편집: Steffen Kuehl 2016년 10월 17일

Hi,

I use gamultiobj with a personalized Creation Function, Crossover Function and Mutation Function. The random numbers that are used, are set to ensure reproducable results. This works fine in Matlab R2016a. I have to use a different computer for further evaluations. This computer has a different Matlab Version (R2015b).
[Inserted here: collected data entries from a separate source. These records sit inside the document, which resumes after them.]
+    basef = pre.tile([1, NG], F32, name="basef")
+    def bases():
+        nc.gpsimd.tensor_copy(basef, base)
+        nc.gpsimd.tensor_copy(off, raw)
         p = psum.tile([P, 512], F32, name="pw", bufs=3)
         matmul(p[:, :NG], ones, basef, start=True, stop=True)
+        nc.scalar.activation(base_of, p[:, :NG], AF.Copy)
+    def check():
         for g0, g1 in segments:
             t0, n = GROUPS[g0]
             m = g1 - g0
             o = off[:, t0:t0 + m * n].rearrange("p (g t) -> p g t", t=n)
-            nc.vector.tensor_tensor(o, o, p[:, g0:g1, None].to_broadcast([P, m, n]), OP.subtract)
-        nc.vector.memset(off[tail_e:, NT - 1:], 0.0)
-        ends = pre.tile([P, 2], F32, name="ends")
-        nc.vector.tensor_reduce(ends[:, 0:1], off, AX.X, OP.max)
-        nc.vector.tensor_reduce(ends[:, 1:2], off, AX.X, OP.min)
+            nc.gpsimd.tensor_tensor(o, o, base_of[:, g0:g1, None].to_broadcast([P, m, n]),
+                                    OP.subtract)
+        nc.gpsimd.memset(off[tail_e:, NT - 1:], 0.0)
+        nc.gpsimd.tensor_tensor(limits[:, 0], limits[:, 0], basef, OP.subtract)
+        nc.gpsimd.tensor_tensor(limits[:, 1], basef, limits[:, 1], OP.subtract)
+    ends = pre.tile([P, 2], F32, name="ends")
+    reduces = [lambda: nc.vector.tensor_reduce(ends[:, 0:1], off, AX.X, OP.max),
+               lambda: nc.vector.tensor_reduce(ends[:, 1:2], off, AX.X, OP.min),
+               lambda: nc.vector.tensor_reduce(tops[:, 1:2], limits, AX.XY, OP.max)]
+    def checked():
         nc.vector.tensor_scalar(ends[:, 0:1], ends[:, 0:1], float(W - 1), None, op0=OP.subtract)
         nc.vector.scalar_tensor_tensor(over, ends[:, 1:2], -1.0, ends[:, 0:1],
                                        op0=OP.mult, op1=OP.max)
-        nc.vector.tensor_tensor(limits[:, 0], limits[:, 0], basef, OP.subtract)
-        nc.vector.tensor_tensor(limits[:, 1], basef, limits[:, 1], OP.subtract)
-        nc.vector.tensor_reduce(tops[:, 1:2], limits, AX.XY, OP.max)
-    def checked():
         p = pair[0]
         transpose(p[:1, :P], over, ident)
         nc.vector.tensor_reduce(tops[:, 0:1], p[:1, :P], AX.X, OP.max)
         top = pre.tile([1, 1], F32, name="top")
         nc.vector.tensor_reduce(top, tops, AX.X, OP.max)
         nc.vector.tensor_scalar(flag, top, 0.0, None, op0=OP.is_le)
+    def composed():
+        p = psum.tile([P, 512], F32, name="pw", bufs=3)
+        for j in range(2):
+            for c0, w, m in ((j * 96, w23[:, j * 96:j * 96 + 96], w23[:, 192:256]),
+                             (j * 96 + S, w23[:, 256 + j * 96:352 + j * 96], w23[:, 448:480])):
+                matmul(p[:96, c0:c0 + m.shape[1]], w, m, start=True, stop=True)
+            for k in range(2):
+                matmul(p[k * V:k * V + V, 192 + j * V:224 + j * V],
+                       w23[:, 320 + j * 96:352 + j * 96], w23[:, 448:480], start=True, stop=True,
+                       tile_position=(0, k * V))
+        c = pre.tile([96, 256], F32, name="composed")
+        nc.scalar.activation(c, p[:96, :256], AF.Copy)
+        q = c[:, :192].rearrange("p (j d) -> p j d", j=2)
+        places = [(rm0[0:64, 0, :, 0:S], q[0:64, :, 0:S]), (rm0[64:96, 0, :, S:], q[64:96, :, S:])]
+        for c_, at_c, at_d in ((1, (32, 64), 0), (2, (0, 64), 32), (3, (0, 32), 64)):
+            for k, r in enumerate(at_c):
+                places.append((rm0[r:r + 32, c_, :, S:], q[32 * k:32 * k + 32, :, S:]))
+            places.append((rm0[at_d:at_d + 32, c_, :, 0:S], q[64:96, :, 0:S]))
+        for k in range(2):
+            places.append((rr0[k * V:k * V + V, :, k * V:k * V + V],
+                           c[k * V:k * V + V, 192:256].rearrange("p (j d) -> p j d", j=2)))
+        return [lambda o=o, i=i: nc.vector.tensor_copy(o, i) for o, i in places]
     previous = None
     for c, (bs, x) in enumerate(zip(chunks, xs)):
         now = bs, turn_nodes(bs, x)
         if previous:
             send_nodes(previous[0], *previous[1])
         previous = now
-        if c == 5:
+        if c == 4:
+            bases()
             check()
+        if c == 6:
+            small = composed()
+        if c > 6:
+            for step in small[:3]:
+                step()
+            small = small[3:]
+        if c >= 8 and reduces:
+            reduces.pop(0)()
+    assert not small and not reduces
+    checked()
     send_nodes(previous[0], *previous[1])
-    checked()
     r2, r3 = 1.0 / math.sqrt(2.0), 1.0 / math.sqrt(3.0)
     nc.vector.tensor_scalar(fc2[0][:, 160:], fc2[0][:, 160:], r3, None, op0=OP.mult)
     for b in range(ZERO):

I changed how the options for gamultiobj are set (optimoptions to gaoptimset), but the option values stayed all the same. If I run gamulitobj with R2015b I get different results. Since I didn't find any changes mentioned in the release notes of the two versions, I was hoping somebody could help me to figure out why the results differ. Thank you for reading.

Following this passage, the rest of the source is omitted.